◆ **WHAT THIS TASK INVOLVES**:
Please retype every entry below, keeping it exactly the same.

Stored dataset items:
↓↓↓
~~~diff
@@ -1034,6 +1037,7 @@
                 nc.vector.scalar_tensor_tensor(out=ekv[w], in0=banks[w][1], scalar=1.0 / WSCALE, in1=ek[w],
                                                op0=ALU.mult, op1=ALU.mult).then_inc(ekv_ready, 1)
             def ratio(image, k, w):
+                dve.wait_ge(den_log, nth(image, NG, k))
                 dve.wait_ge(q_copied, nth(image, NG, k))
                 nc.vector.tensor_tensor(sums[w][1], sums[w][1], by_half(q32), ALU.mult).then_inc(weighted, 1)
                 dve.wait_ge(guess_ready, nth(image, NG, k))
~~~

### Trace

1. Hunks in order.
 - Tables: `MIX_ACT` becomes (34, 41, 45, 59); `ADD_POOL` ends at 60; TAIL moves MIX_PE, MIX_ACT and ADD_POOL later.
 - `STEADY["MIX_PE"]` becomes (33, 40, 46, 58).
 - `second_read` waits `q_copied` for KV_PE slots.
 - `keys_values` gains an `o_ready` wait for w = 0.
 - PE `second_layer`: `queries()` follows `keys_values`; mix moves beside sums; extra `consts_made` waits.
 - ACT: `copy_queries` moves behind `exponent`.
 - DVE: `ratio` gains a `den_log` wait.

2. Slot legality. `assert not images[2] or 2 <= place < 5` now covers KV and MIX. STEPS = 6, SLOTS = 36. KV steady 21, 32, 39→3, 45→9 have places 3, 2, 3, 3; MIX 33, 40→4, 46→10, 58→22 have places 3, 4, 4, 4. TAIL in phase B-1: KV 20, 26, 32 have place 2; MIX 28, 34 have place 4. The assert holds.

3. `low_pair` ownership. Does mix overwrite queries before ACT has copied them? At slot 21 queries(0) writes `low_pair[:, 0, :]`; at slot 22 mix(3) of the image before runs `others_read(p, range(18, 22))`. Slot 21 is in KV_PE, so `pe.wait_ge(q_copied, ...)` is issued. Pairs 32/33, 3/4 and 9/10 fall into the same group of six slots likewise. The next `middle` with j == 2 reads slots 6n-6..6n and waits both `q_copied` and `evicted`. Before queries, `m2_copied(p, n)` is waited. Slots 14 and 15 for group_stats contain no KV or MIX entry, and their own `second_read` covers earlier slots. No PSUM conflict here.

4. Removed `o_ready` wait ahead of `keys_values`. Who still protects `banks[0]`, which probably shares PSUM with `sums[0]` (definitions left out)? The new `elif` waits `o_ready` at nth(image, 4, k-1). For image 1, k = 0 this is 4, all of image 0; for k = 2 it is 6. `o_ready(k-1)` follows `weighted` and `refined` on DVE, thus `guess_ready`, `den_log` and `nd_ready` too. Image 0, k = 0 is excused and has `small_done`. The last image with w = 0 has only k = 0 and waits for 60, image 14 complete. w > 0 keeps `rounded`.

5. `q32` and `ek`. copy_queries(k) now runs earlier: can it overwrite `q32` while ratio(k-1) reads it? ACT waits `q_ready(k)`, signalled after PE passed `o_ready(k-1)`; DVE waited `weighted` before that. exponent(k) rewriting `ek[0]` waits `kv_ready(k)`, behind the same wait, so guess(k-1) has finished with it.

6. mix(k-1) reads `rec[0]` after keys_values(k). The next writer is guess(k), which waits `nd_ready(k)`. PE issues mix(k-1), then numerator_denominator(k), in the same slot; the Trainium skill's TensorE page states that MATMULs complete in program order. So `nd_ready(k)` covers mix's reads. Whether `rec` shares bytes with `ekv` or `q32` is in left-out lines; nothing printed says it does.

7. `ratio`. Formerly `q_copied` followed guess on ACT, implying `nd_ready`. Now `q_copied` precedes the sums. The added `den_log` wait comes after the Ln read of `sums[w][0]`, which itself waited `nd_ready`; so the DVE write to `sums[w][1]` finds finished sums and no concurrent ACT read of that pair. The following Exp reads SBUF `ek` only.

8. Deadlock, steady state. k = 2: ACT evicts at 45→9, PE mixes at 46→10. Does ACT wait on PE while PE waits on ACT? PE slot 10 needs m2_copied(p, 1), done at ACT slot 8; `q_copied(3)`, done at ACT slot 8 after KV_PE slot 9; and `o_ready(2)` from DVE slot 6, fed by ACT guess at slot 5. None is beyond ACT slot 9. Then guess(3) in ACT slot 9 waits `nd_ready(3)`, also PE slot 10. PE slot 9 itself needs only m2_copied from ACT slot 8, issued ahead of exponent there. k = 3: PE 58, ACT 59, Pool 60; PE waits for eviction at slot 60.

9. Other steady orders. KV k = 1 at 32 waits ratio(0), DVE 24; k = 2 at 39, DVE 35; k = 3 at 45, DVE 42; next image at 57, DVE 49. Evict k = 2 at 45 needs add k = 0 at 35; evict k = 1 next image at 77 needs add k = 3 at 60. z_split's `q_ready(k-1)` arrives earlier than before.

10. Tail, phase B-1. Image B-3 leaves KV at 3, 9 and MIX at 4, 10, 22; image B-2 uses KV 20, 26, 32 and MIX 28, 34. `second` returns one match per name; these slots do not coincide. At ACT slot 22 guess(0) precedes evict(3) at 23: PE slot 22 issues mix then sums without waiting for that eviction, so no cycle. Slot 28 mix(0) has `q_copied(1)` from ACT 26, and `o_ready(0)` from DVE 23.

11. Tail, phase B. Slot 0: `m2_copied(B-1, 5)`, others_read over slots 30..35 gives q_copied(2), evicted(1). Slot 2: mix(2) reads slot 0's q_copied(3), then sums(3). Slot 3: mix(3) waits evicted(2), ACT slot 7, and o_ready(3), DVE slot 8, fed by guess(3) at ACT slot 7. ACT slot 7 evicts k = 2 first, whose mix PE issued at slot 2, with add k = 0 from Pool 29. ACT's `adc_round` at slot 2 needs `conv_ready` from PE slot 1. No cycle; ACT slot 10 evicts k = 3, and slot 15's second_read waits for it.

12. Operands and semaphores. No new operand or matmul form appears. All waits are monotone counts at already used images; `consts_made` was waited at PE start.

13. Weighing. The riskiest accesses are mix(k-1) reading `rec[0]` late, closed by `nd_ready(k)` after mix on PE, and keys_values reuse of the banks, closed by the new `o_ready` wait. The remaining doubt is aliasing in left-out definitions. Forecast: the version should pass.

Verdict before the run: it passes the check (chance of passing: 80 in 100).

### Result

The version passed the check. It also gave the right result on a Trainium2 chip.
↑↑↑
◆ **EXERCISE SOLUTION**:
~~~diff
@@ -1034,6 +1037,7 @@
                 nc.vector.scalar_tensor_tensor(out=ekv[w], in0=banks[w][1], scalar=1.0 / WSCALE, in1=ek[w],
                                                op0=ALU.mult, op1=ALU.mult).then_inc(ekv_ready, 1)
             def ratio(image, k, w):
+                dve.wait_ge(den_log, nth(image, NG, k))
                 dve.wait_ge(q_copied, nth(image, NG, k))
                 nc.vector.tensor_tensor(sums[w][1], sums[w][1], by_half(q32), ALU.mult).then_inc(weighted, 1)
                 dve.wait_ge(guess_ready, nth(image, NG, k))
~~~

### Trace

1. Hunks in order.
 - Tables: `MIX_ACT` becomes (34, 41, 45, 59); `ADD_POOL` ends at 60; TAIL moves MIX_PE, MIX_ACT and ADD_POOL later.
 - `STEADY["MIX_PE"]` becomes (33, 40, 46, 58).
 - `second_read` waits `q_copied` for KV_PE slots.
 - `keys_values` gains an `o_ready` wait for w = 0.
 - PE `second_layer`: `queries()` follows `keys_values`; mix moves beside sums; extra `consts_made` waits.
 - ACT: `copy_queries` moves behind `exponent`.
 - DVE: `ratio` gains a `den_log` wait.

2. Slot legality. `assert not images[2] or 2 <= place < 5` now covers KV and MIX. STEPS = 6, SLOTS = 36. KV steady 21, 32, 39→3, 45→9 have places 3, 2, 3, 3; MIX 33, 40→4, 46→10, 58→22 have places 3, 4, 4, 4. TAIL in phase B-1: KV 20, 26, 32 have place 2; MIX 28, 34 have place 4. The assert holds.

3. `low_pair` ownership. Does mix overwrite queries before ACT has copied them? At slot 21 queries(0) writes `low_pair[:, 0, :]`; at slot 22 mix(3) of the image before runs `others_read(p, range(18, 22))`. Slot 21 is in KV_PE, so `pe.wait_ge(q_copied, ...)` is issued. Pairs 32/33, 3/4 and 9/10 fall into the same group of six slots likewise. The next `middle` with j == 2 reads slots 6n-6..6n and waits both `q_copied` and `evicted`. Before queries, `m2_copied(p, n)` is waited. Slots 14 and 15 for group_stats contain no KV or MIX entry, and their own `second_read` covers earlier slots. No PSUM conflict here.

4. Removed `o_ready` wait ahead of `keys_values`. Who still protects `banks[0]`, which probably shares PSUM with `sums[0]` (definitions left out)? The new `elif` waits `o_ready` at nth(image, 4, k-1). For image 1, k = 0 this is 4, all of image 0; for k = 2 it is 6. `o_ready(k-1)` follows `weighted` and `refined` on DVE, thus `guess_ready`, `den_log` and `nd_ready` too. Image 0, k = 0 is excused and has `small_done`. The last image with w = 0 has only k = 0 and waits for 60, image 14 complete. w > 0 keeps `rounded`.

5. `q32` and `ek`. copy_queries(k) now runs earlier: can it overwrite `q32` while ratio(k-1) reads it? ACT waits `q_ready(k)`, signalled after PE passed `o_ready(k-1)`; DVE waited `weighted` before that. exponent(k) rewriting `ek[0]` waits `kv_ready(k)`, behind the same wait, so guess(k-1) has finished with it.

6. mix(k-1) reads `rec[0]` after keys_values(k). The next writer is guess(k), which waits `nd_ready(k)`. PE issues mix(k-1), then numerator_denominator(k), in the same slot; the Trainium skill's TensorE page states that MATMULs complete in program order. So `nd_ready(k)` covers mix's reads. Whether `rec` shares bytes with `ekv` or `q32` is in left-out lines; nothing printed says it does.

7. `ratio`. Formerly `q_copied` followed guess on ACT, implying `nd_ready`. Now `q_copied` precedes the sums. The added `den_log` wait comes after the Ln read of `sums[w][0]`, which itself waited `nd_ready`; so the DVE write to `sums[w][1]` finds finished sums and no concurrent ACT read of that pair. The following Exp reads SBUF `ek` only.

8. Deadlock, steady state. k = 2: ACT evicts at 45→9, PE mixes at 46→10. Does ACT wait on PE while PE waits on ACT? PE slot 10 needs m2_copied(p, 1), done at ACT slot 8; `q_copied(3)`, done at ACT slot 8 after KV_PE slot 9; and `o_ready(2)` from DVE slot 6, fed by ACT guess at slot 5. None is beyond ACT slot 9. Then guess(3) in ACT slot 9 waits `nd_ready(3)`, also PE slot 10. PE slot 9 itself needs only m2_copied from ACT slot 8, issued ahead of exponent there. k = 3: PE 58, ACT 59, Pool 60; PE waits for eviction at slot 60.

9. Other steady orders. KV k = 1 at 32 waits ratio(0), DVE 24; k = 2 at 39, DVE 35; k = 3 at 45, DVE 42; next image at 57, DVE 49. Evict k = 2 at 45 needs add k = 0 at 35; evict k = 1 next image at 77 needs add k = 3 at 60. z_split's `q_ready(k-1)` arrives earlier than before.

10. Tail, phase B-1. Image B-3 leaves KV at 3, 9 and MIX at 4, 10, 22; image B-2 uses KV 20, 26, 32 and MIX 28, 34. `second` returns one match per name; these slots do not coincide. At ACT slot 22 guess(0) precedes evict(3) at 23: PE slot 22 issues mix then sums without waiting for that eviction, so no cycle. Slot 28 mix(0) has `q_copied(1)` from ACT 26, and `o_ready(0)` from DVE 23.

11. Tail, phase B. Slot 0: `m2_copied(B-1, 5)`, others_read over slots 30..35 gives q_copied(2), evicted(1). Slot 2: mix(2) reads slot 0's q_copied(3), then sums(3). Slot 3: mix(3) waits evicted(2), ACT slot 7, and o_ready(3), DVE slot 8, fed by guess(3) at ACT slot 7. ACT slot 7 evicts k = 2 first, whose mix PE issued at slot 2, with add k = 0 from Pool 29. ACT's `adc_round` at slot 2 needs `conv_ready` from PE slot 1. No cycle; ACT slot 10 evicts k = 3, and slot 15's second_read waits for it.

12. Operands and semaphores. No new operand or matmul form appears. All waits are monotone counts at already used images; `consts_made` was waited at PE start.

13. Weighing. The riskiest accesses are mix(k-1) reading `rec[0]` late, closed by `nd_ready(k)` after mix on PE, and keys_values reuse of the banks, closed by the new `o_ready` wait. The remaining doubt is aliasing in left-out definitions. Forecast: the version should pass.

Verdict before the run: it passes the check (chance of passing: 80 in 100).

### Result

The version passed the check. It also gave the right result on a Trainium2 chip.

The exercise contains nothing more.